There's a classic "last 10% problem" in software engineering — the first 90% of features might take only 20% of the time, while the final 10% of polish (exception handling, edge cases, performance optimization, monitoring and alerting) consumes 80% of the time. AI tools currently excel at generating "Happy Path" code — the logic path when everything runs normally. But production issues like network jitter, memory leaks, concurrency conflicts, and data anomalies require developers to address them based on actual operational experience.
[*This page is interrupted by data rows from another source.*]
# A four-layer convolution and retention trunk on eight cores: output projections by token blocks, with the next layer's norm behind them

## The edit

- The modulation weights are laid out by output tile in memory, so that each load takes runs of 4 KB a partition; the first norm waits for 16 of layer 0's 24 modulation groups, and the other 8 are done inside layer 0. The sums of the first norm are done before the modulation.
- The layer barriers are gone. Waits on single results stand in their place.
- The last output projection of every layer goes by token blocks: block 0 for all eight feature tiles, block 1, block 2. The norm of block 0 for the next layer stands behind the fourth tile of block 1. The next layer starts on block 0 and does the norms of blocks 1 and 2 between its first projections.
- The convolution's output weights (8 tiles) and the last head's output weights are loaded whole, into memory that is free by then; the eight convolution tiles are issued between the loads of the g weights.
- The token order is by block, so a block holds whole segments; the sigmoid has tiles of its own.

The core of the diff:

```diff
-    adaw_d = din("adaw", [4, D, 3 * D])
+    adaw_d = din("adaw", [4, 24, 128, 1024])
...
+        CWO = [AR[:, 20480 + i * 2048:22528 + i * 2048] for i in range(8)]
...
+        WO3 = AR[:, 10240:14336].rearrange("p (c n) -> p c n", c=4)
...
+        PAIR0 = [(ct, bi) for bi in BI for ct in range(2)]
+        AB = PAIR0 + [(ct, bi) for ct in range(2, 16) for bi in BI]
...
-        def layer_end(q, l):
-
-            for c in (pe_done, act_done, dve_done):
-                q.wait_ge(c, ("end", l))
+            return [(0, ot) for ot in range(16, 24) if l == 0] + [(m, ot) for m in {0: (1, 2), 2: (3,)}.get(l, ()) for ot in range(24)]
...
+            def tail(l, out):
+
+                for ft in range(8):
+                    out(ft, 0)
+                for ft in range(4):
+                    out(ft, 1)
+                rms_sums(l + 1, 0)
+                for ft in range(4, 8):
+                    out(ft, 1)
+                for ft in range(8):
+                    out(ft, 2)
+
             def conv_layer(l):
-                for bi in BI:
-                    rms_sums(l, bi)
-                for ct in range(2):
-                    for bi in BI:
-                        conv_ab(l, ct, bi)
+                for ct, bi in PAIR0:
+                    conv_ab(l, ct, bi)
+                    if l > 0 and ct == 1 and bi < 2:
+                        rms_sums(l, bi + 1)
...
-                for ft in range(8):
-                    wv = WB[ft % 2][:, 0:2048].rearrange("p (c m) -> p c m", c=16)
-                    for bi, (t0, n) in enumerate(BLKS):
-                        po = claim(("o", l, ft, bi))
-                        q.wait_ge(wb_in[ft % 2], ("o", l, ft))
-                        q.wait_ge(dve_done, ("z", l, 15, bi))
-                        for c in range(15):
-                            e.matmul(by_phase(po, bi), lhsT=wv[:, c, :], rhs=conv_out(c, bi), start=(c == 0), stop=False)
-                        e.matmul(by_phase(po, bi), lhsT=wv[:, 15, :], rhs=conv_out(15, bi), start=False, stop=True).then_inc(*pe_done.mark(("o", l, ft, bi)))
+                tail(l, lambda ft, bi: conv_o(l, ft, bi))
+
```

These engineering details are what truly consume time, and where AI-assisted programming still can't fully replace human effort. Getting a scraper to work in development versus running stably 24/7 in production are entirely different engineering challenges.

Summary and Reflections

Key takeaways from this Claude Code case study:

1. AI excels at "0 to 0.5" rapid prototyping: Building prototypes and validating ideas is where AI coding tools like Claude Code deliver the most value
2. Technology choices still require human judgment: Choosing Doris's Unique Key table or a server with a desktop environment — these decisions require development experience
3. Model selection is a hidden cost: Different models perform vastly differently in specific scenarios and require actual testing to determine
4. "0.5 to 1" still requires patience: Stability, exception handling, and data quality issues need continuous iteration

AI has dramatically lowered the barrier from "idea to code," but turning "code into product" still requires engineers' professional judgment and sustained effort. For developers, leveraging AI tools for rapid validation and then applying engineering thinking to polish details is the most efficient development approach today. This also means developers' core competitiveness will shift from "coding speed" to "decision-making ability" — knowing which technology to use, which risks to guard against, and where to invest effort. These judgment skills become even more precious in the AI era.